5. The Tale of Sir Tristram of Lyoness.

By now it’s all knight-errantry and jousting with the occasional interesting bit like La Cote Male Tayle or Sir Palomides trip to the Red City. It’s 200 pages that read like 800 pages each of them nearly identical and looking like this:

”One morning Sir Launcelot left the castle and rode into the forest. Soon he came upon a well where a maiden was weeping. She said, “Oh good knight can you protect me from the knight who is chasing me?” Sir Launcelot said “Yuppers” and rode off to meet the knight and did so by the bridge where they jousted and both were knocked from their horses. They then fought with swords for so long that the blood ran from their armor and soaked the ground. Finally Launcelot said: “Who are you knight that is so strong?” The knight removed his helmet and it turned out to be Sir Tristram, and the two embraced and shared kisses for they had long pledged loyalty to each other, at which time the maiden appeared and Tristam chopped off her head because she was a sorceress.”

It’s wretched. The big thing is Sir Palomides is in love with Iseult the Fair and it makes him a complete jackhole.

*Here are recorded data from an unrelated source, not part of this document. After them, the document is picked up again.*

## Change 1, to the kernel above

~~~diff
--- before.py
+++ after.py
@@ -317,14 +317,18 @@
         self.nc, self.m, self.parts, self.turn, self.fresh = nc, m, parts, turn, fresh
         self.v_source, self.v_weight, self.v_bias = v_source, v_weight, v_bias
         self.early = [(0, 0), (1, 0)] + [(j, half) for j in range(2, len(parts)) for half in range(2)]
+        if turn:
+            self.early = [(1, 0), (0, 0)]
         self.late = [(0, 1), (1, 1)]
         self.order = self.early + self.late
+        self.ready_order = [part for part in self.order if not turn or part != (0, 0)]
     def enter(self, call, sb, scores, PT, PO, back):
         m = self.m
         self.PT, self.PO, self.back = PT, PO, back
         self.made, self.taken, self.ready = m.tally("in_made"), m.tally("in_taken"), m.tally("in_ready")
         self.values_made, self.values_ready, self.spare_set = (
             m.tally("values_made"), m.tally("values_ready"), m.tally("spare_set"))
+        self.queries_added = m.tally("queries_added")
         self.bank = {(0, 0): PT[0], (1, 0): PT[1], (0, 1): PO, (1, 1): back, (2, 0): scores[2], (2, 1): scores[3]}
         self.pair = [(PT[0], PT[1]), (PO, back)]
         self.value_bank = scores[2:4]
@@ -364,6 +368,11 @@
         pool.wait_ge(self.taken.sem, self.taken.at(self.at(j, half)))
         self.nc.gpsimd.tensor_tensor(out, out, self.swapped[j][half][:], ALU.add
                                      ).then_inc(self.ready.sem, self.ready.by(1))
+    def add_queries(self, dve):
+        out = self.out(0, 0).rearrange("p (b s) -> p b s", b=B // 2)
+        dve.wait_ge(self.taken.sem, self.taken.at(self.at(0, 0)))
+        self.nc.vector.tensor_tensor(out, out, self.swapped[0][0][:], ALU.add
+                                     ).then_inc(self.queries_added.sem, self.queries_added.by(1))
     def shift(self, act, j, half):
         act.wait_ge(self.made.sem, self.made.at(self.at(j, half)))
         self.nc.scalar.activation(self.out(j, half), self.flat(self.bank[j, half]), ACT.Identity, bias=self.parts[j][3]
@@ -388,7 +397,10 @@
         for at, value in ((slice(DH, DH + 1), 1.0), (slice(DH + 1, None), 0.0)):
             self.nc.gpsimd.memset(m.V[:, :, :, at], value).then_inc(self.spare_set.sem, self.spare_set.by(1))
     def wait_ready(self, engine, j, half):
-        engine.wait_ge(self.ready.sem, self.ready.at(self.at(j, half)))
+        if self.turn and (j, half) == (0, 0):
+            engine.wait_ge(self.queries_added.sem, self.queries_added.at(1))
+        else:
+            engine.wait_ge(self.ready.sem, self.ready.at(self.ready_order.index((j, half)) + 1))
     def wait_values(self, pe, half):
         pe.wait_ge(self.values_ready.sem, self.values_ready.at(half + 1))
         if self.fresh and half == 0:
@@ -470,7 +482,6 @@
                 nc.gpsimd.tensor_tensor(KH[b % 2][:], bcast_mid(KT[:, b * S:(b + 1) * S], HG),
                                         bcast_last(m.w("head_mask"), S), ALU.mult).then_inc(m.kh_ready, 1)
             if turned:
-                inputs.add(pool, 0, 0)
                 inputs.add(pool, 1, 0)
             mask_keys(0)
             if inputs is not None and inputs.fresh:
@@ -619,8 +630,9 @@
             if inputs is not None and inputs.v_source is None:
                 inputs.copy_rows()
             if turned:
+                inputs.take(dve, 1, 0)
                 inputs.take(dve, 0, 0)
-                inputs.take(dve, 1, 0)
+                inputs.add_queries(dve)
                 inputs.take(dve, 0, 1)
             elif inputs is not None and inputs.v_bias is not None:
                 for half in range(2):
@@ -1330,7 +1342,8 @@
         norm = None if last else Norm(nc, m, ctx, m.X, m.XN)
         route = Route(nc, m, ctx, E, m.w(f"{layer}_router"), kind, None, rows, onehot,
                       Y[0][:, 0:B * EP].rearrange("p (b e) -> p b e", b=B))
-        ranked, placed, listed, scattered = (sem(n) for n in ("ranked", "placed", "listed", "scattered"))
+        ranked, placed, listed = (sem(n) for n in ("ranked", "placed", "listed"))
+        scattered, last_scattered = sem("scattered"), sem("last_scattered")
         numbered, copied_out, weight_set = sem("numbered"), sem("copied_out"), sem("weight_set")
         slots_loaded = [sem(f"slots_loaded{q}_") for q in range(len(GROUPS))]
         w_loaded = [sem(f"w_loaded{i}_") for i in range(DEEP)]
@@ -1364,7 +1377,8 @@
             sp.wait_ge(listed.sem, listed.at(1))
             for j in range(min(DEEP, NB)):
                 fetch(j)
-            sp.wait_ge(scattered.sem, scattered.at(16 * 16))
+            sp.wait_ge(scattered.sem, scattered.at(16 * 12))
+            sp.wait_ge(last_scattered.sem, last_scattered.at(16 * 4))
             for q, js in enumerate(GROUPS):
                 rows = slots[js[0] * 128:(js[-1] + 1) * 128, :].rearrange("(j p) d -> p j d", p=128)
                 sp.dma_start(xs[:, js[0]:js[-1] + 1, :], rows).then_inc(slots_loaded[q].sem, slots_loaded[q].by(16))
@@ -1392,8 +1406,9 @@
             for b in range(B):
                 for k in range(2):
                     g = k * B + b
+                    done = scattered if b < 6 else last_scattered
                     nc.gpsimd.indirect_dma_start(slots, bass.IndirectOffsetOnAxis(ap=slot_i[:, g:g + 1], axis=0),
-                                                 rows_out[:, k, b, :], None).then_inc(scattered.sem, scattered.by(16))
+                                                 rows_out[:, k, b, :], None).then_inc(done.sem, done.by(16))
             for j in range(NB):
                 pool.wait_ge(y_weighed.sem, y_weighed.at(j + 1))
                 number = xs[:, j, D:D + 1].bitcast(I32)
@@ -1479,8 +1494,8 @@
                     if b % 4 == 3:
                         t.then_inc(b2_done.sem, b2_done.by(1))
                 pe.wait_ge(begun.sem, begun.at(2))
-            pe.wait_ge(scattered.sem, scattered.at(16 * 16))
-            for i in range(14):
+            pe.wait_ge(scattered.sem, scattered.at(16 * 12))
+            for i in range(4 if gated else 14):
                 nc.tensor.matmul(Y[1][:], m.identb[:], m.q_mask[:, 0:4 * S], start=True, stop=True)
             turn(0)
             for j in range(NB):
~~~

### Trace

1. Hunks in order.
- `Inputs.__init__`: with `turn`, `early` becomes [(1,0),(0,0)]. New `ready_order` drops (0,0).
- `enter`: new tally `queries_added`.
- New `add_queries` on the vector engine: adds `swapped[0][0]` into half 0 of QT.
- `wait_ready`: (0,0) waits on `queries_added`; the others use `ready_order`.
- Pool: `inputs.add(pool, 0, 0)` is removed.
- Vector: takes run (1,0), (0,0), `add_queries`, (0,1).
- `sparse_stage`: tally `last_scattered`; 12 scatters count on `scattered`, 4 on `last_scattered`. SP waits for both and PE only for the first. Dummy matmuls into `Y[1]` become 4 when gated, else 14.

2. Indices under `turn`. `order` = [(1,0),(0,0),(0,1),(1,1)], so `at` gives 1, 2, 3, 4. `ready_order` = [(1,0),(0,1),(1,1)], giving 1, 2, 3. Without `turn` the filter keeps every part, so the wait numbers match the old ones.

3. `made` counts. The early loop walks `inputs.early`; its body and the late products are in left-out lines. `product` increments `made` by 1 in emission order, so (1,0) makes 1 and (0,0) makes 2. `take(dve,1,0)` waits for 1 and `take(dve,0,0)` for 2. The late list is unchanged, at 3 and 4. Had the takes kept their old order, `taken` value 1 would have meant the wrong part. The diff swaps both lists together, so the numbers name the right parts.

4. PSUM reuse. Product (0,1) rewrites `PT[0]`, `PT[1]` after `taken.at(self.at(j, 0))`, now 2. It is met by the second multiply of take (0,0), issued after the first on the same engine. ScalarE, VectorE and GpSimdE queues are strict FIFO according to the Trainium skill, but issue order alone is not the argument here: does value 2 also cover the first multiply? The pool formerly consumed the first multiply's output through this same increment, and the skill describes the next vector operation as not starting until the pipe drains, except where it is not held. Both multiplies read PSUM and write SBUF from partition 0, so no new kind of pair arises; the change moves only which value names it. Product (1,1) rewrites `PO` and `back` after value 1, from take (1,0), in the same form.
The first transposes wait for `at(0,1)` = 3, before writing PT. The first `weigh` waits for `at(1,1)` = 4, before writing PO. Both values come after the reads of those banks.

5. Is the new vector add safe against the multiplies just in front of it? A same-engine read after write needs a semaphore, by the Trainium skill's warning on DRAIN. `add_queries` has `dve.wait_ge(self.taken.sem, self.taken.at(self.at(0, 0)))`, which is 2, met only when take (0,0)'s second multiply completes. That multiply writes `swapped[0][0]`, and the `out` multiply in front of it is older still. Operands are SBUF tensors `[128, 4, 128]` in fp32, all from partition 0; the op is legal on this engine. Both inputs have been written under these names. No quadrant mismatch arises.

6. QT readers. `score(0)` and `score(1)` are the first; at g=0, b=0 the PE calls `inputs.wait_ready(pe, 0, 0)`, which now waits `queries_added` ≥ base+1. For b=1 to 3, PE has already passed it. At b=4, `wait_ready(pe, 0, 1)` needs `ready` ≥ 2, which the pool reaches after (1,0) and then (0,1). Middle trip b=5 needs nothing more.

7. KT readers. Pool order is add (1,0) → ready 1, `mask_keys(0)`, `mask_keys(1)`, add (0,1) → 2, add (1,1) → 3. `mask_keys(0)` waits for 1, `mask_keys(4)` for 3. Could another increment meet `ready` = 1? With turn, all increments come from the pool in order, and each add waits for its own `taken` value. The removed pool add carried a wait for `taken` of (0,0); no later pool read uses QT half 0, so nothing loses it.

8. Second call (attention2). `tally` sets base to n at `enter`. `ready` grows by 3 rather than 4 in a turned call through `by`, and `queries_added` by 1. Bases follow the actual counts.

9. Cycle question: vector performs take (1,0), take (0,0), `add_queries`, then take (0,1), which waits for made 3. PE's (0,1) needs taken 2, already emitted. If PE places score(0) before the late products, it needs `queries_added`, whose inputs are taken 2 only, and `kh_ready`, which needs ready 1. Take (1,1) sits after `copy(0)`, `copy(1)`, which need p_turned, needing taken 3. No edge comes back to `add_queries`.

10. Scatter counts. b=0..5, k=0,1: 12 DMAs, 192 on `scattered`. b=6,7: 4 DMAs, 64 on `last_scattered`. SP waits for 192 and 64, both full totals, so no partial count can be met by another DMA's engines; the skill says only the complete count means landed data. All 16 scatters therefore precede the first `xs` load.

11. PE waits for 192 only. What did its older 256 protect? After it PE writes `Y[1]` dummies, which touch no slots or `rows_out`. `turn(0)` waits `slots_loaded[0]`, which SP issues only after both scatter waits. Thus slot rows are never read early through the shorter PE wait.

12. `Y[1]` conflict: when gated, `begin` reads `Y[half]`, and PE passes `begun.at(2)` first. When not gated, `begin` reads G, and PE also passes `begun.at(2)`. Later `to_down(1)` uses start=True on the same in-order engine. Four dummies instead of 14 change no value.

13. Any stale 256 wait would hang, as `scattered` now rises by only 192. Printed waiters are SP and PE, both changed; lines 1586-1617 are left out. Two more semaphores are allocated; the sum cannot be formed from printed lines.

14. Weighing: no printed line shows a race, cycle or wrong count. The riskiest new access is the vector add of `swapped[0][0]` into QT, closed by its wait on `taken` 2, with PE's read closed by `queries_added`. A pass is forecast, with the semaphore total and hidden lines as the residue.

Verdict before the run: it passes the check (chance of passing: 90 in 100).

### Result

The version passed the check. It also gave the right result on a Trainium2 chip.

6. The Tale of the Sangreal.

This is awesome Pagan-Christian Mystic hallucinogenic weirdness. Loopy stuff as if the knights of the Round Table got lost in a stoner-metal album.  I suspect Malory was mining a tradition here well beyond his usual — and the only way he could make sense of it was basically having Galahad be Jesus, which kind of sucks deus ex machina and all that, but the whole thing is so weird that you just have to go with it. Or read the Mabigboingboingoinen to get the pure stuff.

7. The Book of Sir Launcelot and Queen Gwynevere.

Launcelot’s been schtupping the Queen. (Like you didn’t know.) Arthur finds out. Mayhem ensues.

8. Le Morte D’Arthur.

Arthur dies. It’s the name of the book. Everybody else dies too, or goes away and becomes a hermit/nun.